Evaporation of the liquid component in the material requires reaching the IBP temperature, and the amount of transmitted energy determines the evaporation rate. The difference in material temperature near the heating wall is significant, and the material heating rate is fast. When the temperature near the hot wall reaches the IBP of the wet component, it first vaporizes, and the material in this region starts to form a dry layer. As temperature and energy are radially transferred, the wet component gradually vaporizes, and the dry layer continuously migrates outward until all liquid phases are removed.

The initial state of the material has an effect on heat and mass transfer, and the content of the liquid phase component directly affects the time required for treatment. During thermal desorption, the evaporation of the liquid follows the order of the IBP temperature from low to high, so the initial water content significantly affects the processing time.

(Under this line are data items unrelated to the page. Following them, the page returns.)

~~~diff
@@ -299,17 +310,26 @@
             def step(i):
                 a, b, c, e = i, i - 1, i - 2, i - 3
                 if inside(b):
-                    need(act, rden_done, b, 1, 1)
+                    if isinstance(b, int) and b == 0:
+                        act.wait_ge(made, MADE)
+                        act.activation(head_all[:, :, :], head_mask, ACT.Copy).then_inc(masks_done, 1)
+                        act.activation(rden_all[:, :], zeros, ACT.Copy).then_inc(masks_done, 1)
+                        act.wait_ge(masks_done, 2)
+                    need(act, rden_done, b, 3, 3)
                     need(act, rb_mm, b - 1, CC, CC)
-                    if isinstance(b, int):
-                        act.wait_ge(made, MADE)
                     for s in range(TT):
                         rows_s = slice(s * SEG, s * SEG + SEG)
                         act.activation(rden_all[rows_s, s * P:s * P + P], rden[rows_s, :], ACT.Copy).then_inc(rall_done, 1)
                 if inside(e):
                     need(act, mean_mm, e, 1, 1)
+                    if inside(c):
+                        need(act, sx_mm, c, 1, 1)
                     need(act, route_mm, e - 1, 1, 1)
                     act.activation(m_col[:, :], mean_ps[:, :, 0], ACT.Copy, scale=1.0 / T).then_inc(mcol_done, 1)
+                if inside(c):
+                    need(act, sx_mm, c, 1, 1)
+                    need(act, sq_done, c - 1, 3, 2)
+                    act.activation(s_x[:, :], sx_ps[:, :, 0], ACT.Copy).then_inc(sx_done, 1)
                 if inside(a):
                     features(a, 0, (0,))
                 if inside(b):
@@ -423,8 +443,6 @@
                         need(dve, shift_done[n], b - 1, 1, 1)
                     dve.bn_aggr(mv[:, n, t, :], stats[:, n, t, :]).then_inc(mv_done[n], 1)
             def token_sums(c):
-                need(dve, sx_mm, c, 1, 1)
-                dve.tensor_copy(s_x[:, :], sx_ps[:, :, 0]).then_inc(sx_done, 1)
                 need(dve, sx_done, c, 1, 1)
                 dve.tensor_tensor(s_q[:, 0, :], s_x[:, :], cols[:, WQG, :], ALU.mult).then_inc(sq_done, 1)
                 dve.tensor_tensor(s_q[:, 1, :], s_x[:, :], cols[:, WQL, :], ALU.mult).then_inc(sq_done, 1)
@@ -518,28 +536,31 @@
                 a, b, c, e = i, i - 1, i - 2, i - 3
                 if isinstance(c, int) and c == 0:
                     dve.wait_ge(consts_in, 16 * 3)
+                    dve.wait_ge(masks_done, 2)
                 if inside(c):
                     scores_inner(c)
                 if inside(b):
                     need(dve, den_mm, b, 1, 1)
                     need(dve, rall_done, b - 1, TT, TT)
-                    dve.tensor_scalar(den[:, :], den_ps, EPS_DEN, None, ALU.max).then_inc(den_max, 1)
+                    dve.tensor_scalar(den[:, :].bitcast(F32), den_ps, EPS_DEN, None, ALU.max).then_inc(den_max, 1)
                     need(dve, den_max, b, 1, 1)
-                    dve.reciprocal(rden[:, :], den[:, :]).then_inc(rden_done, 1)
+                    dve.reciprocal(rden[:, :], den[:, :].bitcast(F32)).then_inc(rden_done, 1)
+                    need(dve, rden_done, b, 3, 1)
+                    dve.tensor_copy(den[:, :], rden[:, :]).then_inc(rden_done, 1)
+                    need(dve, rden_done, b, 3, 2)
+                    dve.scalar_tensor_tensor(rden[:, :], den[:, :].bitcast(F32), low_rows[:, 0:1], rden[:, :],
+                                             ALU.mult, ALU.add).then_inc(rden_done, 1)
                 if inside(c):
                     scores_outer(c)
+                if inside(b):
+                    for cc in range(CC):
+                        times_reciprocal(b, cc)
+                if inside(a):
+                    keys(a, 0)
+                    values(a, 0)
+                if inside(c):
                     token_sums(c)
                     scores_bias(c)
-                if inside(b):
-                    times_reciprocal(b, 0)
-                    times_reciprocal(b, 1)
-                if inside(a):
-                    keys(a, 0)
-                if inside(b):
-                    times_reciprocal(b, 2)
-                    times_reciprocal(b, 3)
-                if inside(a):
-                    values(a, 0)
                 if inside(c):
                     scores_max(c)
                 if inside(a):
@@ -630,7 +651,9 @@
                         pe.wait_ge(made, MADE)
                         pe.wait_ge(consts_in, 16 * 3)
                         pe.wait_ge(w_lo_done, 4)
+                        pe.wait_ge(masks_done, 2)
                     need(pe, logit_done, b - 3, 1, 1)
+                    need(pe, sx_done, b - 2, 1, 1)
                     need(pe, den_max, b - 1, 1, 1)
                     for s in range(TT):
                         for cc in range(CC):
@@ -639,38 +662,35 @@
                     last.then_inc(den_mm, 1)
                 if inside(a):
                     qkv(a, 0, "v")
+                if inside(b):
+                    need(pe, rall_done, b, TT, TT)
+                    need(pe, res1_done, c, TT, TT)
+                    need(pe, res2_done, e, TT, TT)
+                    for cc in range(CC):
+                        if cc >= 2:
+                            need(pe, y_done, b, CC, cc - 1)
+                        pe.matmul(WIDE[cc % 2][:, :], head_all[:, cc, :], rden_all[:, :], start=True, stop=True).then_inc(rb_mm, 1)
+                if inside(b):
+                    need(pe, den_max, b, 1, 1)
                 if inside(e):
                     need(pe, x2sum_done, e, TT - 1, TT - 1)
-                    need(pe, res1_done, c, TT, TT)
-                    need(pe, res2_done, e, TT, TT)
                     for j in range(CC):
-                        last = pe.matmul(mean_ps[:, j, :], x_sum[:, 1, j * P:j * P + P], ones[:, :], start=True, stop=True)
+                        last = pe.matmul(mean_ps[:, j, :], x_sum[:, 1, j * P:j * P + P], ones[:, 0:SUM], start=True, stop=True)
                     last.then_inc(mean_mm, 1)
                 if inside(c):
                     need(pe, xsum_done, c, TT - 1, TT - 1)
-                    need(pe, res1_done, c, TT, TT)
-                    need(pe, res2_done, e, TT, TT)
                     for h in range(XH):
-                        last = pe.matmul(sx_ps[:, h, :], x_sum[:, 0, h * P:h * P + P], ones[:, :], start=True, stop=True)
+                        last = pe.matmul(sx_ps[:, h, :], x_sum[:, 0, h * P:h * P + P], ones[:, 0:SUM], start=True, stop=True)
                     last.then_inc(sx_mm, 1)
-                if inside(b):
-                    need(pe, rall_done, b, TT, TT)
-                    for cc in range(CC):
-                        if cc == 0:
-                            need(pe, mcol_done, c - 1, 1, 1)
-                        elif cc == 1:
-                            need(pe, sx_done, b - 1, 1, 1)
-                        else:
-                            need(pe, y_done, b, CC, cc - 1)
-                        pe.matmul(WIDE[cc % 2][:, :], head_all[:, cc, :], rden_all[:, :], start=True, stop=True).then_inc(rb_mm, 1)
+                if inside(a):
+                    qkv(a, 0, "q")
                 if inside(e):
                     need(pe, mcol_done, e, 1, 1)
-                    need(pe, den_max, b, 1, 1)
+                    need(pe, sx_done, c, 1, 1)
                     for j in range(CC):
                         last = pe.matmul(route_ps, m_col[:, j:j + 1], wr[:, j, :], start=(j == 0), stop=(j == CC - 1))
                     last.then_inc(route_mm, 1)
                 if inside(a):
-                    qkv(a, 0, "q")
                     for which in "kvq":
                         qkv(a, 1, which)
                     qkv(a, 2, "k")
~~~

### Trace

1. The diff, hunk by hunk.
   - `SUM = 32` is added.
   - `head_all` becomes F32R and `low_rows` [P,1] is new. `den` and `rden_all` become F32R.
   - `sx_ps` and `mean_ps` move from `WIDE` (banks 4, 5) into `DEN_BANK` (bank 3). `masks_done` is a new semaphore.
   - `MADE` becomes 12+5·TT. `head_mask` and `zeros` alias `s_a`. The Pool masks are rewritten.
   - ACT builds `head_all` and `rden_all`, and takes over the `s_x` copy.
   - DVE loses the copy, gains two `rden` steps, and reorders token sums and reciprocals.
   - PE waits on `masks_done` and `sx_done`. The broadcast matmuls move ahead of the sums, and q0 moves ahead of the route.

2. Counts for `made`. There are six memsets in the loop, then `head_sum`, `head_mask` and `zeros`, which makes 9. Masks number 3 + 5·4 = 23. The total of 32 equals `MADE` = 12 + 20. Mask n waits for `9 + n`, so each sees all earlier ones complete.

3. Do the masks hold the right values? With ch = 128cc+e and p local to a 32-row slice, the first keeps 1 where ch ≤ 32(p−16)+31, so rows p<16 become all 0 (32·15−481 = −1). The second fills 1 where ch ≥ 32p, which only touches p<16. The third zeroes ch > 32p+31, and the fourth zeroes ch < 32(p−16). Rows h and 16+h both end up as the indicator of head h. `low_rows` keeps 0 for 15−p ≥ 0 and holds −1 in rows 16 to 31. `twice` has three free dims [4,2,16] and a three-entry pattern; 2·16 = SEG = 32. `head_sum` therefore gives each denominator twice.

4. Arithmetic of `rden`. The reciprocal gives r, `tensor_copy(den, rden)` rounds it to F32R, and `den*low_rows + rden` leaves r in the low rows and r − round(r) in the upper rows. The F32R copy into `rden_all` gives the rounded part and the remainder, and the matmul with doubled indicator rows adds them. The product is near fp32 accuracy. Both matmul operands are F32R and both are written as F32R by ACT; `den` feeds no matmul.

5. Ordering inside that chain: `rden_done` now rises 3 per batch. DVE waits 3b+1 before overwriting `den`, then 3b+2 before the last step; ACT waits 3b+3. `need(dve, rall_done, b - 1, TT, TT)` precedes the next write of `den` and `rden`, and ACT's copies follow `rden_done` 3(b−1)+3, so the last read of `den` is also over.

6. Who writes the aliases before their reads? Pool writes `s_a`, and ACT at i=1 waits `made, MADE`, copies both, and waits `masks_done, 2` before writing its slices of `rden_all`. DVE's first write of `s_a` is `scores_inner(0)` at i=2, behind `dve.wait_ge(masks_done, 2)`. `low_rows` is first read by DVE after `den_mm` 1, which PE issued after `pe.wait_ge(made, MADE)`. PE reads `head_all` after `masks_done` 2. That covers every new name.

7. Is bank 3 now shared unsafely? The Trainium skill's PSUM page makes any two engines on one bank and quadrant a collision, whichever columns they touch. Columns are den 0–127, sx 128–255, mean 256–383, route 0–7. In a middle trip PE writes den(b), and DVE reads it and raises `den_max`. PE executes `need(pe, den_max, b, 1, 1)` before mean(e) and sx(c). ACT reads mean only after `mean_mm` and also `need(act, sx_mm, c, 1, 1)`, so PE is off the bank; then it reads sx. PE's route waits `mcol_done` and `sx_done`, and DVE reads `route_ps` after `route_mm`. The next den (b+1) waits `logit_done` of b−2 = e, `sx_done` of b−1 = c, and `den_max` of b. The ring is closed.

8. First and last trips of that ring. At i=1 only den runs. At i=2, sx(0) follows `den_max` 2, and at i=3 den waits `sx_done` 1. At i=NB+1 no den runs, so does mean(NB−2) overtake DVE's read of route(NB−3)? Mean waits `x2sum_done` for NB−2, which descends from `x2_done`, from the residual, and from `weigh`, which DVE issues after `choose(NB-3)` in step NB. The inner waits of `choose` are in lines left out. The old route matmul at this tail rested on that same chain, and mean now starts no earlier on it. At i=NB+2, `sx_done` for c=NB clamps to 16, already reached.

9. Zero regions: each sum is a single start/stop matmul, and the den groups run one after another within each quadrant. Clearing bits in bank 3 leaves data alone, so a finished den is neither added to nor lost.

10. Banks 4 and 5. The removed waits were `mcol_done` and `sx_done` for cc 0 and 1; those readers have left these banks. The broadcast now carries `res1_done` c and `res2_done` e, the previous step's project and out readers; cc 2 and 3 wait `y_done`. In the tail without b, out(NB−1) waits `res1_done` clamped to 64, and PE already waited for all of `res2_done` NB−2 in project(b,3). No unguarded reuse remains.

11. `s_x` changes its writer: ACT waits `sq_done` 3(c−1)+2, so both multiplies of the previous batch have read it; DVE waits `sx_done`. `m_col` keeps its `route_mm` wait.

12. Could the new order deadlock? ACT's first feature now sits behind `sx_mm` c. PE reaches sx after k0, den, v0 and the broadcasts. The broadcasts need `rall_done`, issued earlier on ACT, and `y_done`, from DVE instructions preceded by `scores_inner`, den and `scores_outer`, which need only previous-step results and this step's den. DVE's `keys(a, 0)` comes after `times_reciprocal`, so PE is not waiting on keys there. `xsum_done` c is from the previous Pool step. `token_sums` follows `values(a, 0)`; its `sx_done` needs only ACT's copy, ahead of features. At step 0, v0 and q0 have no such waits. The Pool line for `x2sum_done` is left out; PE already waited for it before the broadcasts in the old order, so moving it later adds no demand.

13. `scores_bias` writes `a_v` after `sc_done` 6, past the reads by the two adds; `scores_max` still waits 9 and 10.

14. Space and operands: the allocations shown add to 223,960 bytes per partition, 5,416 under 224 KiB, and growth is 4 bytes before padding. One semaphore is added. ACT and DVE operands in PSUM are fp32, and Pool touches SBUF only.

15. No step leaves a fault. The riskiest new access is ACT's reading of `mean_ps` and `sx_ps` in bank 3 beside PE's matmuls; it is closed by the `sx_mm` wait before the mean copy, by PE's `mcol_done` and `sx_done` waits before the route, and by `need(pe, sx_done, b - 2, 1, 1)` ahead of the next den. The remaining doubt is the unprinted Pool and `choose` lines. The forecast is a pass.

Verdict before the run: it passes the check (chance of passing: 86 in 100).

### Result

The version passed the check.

At the same time, the initial density also affects the heat transfer rate, with an increase in density favoring heat transfer. The material adhesion stress is related to the liquid content. In the unsaturated state, the water and oil content have opposite effects on the adhesion stress for sludge.

This study focuses on discussing heat and mass transfer properties in thermal desorption, which can guide the formulation of process parameters for engineering project schemes for oily sludge disposal. The treatment time and the heat source temperature can be reasonably determined by analyzing the rise in temperature of the material, and the effect of liquid removal from oily sludge can be predicted by analyzing the changes in liquid content.